Looking at the records below, say how many lines include "subtract", and add nothing else.

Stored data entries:

::::::::

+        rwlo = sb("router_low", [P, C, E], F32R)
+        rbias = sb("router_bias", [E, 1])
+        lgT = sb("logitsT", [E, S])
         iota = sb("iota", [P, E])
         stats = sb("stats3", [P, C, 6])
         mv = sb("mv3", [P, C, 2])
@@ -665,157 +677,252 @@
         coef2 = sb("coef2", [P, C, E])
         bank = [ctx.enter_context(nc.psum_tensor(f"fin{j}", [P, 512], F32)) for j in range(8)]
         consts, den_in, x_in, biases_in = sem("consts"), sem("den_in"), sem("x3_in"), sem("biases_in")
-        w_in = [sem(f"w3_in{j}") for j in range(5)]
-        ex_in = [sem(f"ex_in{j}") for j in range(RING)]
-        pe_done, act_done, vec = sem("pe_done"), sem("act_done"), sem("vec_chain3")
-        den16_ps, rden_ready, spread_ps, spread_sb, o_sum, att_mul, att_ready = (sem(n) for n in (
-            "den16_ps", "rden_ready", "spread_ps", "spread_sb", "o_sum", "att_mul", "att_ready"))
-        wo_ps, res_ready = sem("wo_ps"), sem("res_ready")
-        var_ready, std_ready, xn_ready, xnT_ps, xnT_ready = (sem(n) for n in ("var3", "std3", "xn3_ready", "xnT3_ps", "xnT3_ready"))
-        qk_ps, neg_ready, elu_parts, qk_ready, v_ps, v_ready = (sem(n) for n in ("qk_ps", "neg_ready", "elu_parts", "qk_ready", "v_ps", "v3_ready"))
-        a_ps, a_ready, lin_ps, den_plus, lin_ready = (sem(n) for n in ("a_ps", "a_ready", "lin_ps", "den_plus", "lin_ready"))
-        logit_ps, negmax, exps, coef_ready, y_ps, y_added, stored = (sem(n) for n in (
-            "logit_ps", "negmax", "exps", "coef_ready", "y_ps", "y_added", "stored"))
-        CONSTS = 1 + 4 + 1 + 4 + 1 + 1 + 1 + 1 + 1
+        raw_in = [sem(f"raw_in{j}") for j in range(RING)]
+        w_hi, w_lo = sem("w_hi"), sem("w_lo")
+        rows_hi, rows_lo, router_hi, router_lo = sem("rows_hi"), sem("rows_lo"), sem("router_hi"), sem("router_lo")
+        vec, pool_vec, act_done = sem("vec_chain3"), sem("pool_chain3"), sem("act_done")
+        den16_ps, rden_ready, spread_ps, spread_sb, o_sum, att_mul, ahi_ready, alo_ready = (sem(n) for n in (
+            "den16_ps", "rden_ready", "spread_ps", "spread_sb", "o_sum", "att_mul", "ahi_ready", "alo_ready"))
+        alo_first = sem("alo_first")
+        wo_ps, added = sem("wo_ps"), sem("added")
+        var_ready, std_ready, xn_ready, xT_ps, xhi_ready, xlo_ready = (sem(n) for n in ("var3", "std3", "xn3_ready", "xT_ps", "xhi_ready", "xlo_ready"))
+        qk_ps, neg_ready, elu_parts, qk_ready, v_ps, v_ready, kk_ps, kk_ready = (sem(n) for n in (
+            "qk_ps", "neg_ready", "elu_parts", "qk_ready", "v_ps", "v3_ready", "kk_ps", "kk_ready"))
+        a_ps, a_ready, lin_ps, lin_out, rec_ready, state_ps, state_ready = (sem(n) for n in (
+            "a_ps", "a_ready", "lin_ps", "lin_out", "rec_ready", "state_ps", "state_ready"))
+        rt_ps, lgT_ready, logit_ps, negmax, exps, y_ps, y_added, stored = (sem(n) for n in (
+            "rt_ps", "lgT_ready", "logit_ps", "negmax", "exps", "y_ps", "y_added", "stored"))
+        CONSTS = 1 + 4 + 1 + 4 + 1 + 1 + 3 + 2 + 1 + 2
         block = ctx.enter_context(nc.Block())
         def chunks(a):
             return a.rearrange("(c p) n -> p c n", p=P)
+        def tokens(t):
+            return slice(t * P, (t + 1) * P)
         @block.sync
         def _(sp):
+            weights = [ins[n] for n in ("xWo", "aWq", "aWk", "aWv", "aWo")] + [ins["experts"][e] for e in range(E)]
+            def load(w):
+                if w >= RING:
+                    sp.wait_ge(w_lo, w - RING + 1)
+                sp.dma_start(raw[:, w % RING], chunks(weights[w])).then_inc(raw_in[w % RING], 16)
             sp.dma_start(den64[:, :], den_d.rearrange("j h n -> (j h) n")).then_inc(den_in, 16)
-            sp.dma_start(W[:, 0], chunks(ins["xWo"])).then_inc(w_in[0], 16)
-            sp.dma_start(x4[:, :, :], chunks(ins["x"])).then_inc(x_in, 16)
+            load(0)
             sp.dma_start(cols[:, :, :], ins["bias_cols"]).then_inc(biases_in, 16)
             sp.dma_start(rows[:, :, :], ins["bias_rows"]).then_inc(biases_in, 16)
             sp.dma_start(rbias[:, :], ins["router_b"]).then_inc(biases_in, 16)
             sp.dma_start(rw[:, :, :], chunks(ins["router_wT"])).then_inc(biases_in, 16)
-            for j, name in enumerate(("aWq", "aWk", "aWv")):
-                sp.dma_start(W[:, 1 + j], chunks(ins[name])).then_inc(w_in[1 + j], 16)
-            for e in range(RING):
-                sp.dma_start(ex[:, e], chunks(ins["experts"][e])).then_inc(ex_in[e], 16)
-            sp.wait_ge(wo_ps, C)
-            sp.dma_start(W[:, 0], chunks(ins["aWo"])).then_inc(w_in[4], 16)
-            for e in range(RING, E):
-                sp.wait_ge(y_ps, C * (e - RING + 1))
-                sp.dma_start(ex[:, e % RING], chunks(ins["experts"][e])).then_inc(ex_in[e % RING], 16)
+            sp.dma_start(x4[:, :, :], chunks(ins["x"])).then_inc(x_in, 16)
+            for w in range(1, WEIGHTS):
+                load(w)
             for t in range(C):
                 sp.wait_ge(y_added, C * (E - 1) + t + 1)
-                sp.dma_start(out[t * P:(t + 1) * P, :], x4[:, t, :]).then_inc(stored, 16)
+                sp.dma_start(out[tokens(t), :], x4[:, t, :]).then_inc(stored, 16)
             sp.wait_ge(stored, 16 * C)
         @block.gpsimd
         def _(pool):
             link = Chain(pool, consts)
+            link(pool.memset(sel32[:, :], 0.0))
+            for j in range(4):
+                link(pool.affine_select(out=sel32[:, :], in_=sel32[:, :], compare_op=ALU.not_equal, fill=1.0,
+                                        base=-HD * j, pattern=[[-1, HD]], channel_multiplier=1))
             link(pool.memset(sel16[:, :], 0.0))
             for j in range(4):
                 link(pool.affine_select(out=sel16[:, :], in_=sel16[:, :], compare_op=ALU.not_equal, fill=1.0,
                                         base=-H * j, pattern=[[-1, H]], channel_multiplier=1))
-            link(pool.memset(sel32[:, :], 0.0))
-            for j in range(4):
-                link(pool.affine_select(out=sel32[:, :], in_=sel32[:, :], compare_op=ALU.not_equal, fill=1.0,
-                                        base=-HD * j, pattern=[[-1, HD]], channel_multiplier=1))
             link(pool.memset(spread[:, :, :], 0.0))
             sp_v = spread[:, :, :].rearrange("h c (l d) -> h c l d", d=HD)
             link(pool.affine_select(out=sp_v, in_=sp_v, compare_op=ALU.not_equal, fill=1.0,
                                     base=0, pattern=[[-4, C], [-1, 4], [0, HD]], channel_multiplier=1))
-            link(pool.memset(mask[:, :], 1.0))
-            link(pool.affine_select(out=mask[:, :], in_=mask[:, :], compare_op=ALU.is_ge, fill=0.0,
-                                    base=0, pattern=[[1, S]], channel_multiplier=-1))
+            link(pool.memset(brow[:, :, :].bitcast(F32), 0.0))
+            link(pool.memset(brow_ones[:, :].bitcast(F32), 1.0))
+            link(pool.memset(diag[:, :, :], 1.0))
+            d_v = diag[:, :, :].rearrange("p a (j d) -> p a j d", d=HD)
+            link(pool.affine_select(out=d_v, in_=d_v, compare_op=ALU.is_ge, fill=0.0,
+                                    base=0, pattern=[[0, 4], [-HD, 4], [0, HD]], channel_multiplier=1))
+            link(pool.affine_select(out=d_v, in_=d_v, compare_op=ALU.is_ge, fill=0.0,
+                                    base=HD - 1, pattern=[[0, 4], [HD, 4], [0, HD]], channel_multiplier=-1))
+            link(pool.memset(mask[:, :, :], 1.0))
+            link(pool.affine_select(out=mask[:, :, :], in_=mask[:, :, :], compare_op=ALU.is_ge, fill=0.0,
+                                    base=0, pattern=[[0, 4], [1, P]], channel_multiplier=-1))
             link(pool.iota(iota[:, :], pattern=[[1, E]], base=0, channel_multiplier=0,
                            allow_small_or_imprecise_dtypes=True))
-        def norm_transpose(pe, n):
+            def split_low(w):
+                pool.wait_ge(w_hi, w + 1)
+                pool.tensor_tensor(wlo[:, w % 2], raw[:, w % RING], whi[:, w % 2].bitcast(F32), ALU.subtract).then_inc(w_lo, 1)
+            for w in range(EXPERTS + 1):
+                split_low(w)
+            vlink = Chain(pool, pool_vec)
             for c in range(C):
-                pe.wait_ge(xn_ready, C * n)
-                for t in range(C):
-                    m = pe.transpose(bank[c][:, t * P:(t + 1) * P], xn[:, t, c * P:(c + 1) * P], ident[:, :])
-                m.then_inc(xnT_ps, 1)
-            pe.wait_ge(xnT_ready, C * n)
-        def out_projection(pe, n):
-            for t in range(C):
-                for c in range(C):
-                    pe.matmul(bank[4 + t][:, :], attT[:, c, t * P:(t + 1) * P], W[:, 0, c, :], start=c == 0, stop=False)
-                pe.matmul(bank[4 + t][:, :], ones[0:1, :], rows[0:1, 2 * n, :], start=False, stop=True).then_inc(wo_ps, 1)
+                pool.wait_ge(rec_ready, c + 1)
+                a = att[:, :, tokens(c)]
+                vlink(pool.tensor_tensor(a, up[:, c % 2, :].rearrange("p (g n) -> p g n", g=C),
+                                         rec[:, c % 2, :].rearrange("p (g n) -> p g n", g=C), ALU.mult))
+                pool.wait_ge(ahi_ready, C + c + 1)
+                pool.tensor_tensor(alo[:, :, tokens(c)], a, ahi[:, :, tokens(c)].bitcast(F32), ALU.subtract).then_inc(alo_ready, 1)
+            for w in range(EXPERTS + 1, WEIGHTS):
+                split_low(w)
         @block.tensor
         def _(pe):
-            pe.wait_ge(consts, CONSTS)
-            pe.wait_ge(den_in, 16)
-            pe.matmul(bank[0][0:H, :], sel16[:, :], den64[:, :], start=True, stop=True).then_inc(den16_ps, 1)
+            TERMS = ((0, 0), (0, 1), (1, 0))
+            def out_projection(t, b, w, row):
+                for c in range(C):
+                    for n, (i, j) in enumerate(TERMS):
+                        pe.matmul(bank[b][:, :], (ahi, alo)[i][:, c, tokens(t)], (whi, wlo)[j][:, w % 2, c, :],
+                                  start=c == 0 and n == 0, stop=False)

::::::::

» **Answer section**: 2